Medium-sized beets are fine for most cooking purposes, though larger varieties over 2 1/2 inches in diameter may be tough, with unpalatable woody cores.
Look for smooth, hard, round beets. The surface should be unbruised and free of cuts. Avoid beets with soft, moist spots or shriveled, flabby skin. The taproot, which extends from the bulbous part of the beet, should be slender. When choosing your beets, pick equal-sized ones so that they will cook evenly.
If the leaves are attached, they should be small, crisp, and dark green. If the beets have their leaves removed, be sure that at least a 1/2 inch of the stems and 2 inches of the taproot remain, or the color will bleed from the beets as they cook.
How to store beets
Beets can stay fresh in the refrigerator for up to 10 days. To reduce moisture loss from beet roots, cut off the beet greens before storing. Leave at least an inch of the stem attached. Do not wash beets before storing.
Baby beets stay fresh best with their greens intact, so don’t remove the greens from tiny bee
Be gentle when washing beets. You want the thin skin to remain intact for cooking.

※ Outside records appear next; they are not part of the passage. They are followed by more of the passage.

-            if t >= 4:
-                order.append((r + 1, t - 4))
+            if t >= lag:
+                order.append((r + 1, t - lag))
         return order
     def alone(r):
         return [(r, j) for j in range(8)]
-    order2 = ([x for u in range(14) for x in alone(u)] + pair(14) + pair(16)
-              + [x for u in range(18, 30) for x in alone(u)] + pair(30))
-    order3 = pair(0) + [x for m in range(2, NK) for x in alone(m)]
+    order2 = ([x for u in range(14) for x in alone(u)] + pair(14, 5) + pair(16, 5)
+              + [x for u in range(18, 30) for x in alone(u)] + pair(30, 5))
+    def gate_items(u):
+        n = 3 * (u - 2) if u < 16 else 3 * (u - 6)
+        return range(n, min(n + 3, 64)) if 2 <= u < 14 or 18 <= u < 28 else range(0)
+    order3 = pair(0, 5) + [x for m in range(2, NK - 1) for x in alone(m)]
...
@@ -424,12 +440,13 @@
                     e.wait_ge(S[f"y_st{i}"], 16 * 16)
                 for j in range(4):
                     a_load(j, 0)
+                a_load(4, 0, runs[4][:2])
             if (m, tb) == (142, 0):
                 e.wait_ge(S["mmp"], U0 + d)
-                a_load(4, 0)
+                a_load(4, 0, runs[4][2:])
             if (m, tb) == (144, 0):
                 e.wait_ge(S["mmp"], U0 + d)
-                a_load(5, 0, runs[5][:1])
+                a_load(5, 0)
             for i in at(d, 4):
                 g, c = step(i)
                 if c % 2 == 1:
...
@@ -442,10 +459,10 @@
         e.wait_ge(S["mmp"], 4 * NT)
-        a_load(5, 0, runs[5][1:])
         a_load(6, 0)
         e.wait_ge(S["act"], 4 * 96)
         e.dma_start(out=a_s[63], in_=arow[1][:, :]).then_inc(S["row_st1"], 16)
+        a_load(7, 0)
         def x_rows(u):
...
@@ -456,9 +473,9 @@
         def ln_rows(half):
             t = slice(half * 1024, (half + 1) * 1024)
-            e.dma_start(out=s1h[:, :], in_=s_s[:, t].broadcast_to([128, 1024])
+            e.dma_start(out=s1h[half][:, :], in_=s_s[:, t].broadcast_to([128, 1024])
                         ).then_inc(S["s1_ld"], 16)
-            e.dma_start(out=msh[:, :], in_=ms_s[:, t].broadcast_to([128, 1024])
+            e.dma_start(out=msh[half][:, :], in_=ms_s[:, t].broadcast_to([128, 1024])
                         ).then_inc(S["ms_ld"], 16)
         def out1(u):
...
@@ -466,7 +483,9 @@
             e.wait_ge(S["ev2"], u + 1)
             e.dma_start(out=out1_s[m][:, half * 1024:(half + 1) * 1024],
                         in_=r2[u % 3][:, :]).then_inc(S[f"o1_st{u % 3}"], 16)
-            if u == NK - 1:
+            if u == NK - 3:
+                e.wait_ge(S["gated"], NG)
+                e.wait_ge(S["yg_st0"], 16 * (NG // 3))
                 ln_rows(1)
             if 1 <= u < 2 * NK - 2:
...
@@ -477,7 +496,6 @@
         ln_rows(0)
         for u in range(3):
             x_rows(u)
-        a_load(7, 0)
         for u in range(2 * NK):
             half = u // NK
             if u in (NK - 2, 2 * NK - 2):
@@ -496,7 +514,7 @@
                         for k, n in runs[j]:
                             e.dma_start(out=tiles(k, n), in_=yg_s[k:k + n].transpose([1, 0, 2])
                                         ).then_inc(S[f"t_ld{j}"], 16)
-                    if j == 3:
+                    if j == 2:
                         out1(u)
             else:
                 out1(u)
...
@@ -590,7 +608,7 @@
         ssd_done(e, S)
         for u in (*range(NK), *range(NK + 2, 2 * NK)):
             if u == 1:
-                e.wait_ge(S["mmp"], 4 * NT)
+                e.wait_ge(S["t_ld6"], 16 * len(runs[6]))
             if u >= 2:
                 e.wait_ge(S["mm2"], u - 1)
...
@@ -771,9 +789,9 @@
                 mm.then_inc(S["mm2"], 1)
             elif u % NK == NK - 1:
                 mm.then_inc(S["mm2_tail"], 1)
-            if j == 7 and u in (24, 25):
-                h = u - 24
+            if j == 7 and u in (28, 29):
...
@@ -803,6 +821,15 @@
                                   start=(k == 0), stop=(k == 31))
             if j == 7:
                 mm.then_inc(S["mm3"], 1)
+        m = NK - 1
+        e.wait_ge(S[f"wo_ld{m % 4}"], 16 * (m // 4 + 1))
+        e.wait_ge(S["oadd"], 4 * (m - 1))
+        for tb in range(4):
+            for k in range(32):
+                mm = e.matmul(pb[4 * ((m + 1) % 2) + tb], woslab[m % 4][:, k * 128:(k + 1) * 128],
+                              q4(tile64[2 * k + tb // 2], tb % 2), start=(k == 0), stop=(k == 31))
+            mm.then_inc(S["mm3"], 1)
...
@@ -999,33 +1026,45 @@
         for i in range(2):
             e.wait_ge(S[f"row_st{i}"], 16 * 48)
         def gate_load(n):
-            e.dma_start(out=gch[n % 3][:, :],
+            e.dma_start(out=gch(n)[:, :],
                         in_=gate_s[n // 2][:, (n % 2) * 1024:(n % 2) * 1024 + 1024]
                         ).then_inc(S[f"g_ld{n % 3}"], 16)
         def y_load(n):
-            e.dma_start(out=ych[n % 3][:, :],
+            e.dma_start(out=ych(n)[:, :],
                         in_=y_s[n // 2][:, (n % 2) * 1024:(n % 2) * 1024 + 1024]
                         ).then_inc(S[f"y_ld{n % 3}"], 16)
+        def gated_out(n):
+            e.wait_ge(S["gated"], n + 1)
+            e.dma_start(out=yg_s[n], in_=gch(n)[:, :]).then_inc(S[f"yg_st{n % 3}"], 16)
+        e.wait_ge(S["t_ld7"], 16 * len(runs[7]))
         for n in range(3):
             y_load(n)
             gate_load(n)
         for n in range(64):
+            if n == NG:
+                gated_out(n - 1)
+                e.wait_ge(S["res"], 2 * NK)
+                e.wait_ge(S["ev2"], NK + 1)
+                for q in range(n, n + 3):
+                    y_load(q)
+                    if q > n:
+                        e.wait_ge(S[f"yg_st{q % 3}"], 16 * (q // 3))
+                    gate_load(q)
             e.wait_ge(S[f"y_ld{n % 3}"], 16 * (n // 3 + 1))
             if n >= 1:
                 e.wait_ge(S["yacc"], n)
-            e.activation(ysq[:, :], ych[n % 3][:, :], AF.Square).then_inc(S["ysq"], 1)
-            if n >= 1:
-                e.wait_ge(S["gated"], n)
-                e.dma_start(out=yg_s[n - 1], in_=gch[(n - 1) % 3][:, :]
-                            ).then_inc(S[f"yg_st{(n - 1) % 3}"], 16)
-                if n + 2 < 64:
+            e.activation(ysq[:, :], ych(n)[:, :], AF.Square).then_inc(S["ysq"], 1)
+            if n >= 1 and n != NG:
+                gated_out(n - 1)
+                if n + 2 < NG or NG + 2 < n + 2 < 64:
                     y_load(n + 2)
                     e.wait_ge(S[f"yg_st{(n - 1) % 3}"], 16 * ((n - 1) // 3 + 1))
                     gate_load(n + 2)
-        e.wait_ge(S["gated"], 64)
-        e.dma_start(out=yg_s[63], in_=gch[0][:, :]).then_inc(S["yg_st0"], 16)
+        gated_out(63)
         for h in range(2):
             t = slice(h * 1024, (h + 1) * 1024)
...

Although beets can be eaten raw, they are generally boiled, baked, steamed, fried, grilled or otherwise cooked before eating.
Choose beets of uniform size to promote even cooking.
To retain nutrients and color, boil, bake or steam without peeling first. The skin will easily rub off under cold running water after they are cooked.
When trimming, leave at least an inch of the leaf stems attached and do not remove the root. The stem and root are removed after cooking.
If you must peel before cooking, a swivel vegetable peeler works better than a paring knife.
For best flavor, bake beets instead of boiling or steaming. Wrap them in foil to avoid staining.
Complementary herbs and spices include allspice, bay leaf, cloves, chives, dill weed, garlic, mustard seed, thyme, and citrus.
To avoid staining your fingers, wear rubber gloves when handling beets.
To remove beet juice from fingers, rub with wet salt and lemon juice and then wash with soap and water. For cutting boards and plastic containers, use a bleach solution.
1 Tablespoon of vinegar added to beet cooking water will not only reduce the odor of the cooking beets but also help them retain their bright color.
For older beets, try adding a pinch each of sugar and salt to each cup of cooking water to revive sweetness and color.
Beets are naturally high in sodium, so no salt is necessary for the cooking water.
To microwave whole beets, pierce the skin and place one pound in a micro-proof dish with 2 Tablespoons of water. Cook on high for 9 to 12 minutes. Let rest for 5 minutes before cooling and peeling.
To avoid bleeding of color into other ingredients, add beets just before serving if possible.
Grated raw beets make a tasty addition to salads.